4.2.3.3.2. Summary of keyword arguments

indextrans:

(str) 4-index Transformation. Choice between tensordot (default) and einsum. tensordot is faster than einsum, requires, however, more memory. If DenseLinalgFactory is used, the memory requirement scales as \(2N^4\) for einsum and \(3N^4\) for tensordot, respectively. Due to the storage of the two-electron integrals, the total amount of memory increases to \(3N^4\) for einsum and \(4N^4\) for tensordot, respectively.
warning:

(boolean) if True, (scipy) solver-specific warnings are printed (default False)
guess:

(dictionary) initial guess containing:

type:(str) guess type. One of random (random numbers, default), const (constant numbers)
factor:(float) a scaling factor for the initial guess of type type (default -0.1)
geminal:(1-dim np.array) external guess for geminal coefficients (default None). If provided, type and factor are ignored. The elements of the geminal matrix of eq. (2) have to be indexed in C-like order. Note that the identity block is not required. The size of the 1-dim np.array is thus equal to the number of unknowns, that is, \(n_{\rm pairs}*n_{\rm virtuals}\).
solver:

wfn/Lagrange solver (dictionary) containing:

wfn:(str) wavefunction solver (default krylov)

Note that the exact Jacobian of wfn is not supported. Thus, scipy solvers that need the exact Jacobian cannot be used. See scipy root-solvers for more details.
maxiter:

(dictionary) maximum number of iterations containing:

wfniter:(int) maximum number of iterations for the wfn solver (default 200)
thresh:

(dictionary) optimization thresholds containing:

wfn:(float) optimization threshold for geminal coefficients (default 1e-12)
printoptions:

print level; dictionary containing:

geminal:(boolean) if True, geminal matrix is printed (default True). Note that the identity block is omitted.
ci:(float) threshold for CI coefficients (requires evaluation of a permanent). All coefficients (for a given excitation order) larger than ci are printed (default 0.01)
excitationlevel:
 (int) number of excited pairs w.r.t. the reference determinant for which the wavefunction amplitudes are reconstructed (default 1). At most, the coefficients corresponding to hextuply excited Slater determinants w.r.t the reference determinant can be calculated.

Note that the reconstruction of the wavefunction amplitudes requires evaluating a permanent which is in general slow (in addition to the factorial number of determinants in the active space).
dumpci:

(dictionary) dump Slater determinants and corresponding CI coefficients to file:

amplitudestofile:
 (boolean) write wavefunction amplitudes to file (default False)
amplitudesfilename:
 (str) file name (default ap1rog_amplitudes.dat)
swapa:

(2-dim np.array) swap orbitals. Each row in swapa contains 2 orbital indices to be swapped (default np.array([[]]))
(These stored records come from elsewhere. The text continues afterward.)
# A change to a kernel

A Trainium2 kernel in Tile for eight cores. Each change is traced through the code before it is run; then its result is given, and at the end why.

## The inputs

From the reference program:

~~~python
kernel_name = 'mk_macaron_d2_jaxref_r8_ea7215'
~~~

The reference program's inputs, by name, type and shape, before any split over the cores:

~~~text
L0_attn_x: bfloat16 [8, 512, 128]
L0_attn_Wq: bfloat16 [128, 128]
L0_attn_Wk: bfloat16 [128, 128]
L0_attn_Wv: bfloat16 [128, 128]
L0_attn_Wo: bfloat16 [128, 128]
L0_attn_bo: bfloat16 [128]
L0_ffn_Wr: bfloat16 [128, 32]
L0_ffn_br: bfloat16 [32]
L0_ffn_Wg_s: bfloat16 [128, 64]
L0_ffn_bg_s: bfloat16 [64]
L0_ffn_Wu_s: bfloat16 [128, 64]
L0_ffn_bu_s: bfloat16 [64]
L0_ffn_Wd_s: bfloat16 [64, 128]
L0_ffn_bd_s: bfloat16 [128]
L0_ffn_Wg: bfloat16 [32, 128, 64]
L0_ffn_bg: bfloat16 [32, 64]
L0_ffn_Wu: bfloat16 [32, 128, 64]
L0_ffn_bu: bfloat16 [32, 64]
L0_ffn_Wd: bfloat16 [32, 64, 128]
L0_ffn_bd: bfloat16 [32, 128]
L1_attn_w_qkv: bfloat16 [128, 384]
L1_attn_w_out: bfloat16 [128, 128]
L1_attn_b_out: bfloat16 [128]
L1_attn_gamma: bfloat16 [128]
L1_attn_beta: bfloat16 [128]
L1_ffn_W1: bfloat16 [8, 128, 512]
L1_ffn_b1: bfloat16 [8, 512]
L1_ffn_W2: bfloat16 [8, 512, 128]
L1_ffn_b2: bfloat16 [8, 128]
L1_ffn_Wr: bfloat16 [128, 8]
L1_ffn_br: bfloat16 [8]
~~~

4.2.4. Troubleshooting in AP1roG-SCF calculations

  • How to change the number of orbital optimization steps:

    To increase the number of iterations in the orbital optimization, adjust the keyword maxiter (see Summary of keyword arguments):

    'maxiter': {'orbiter': int}

    where int is the desired number of iterations

  • The energy oscillates during orbital optimization:

    The occupied-virtual separation breaks down and the reference determinant cannot be optimized. In some cases, fixing the reference determinant might accelerate convergence. However, the final solution might not be reasonable if the optimized geminal coefficient matrix contains elements that are significantly larger than 1.0 in absolute value. To fix the reference determinant, the sort keyword has to be set to False (see Summary of keyword arguments):

    'sort': False

  • The orbital optimization converges very, very slowly:

    Usually, the orbital optimization converges fast around the equilibrium. For stretched distances (in the vicinity of dissociation, etc.) convergence can be very slow, especially if the final solution results in symmetry-broken orbitals. In such cases, the diagonal approximation to the Hessian is not optimal. However, the current version of HORTON does not support orbital optimization with the exact Hessian nor Hessian updates.

  • How to scan a potential energy surface

    To accelerate convergence, restart from adjacent points on the potential energy surface (see How to restart). Using Hartree-Fock orbitals as initial guess might result in convergence difficulties and optimization problems of the reference determinant.

  • How to perturb the orbitals:

    The initial guess orbitals can be perturbed using a sequence of Givens rotations (see also Summary of keyword arguments),

    'givensrot': np.array([[orbindex1a, orbindex1b, angle1],[orbindex2a, orbindex2b, angle2],...])

    where orbitals with indices orbindex1a and orbindex1b are rotated by angle angle1, etc. Givens rotations between orbital pairs can be used if, for instance, the orbital optimizer converges to a saddle point.

4.2.5. Example Python scripts

Several complete examples can be found in the directory data/examples/ap1rog. Three of these are discussed in the following subsections.

4.2.5.1. The water molecule (a minimum input example)

This is a basic example on how to perform an orbital-optimized AP1roG calculation in HORTON. This script performs an orbital-optimized AP1roG calculation on the water molecule using the cc-pVDZ basis set and RHF orbitals as initial orbitals.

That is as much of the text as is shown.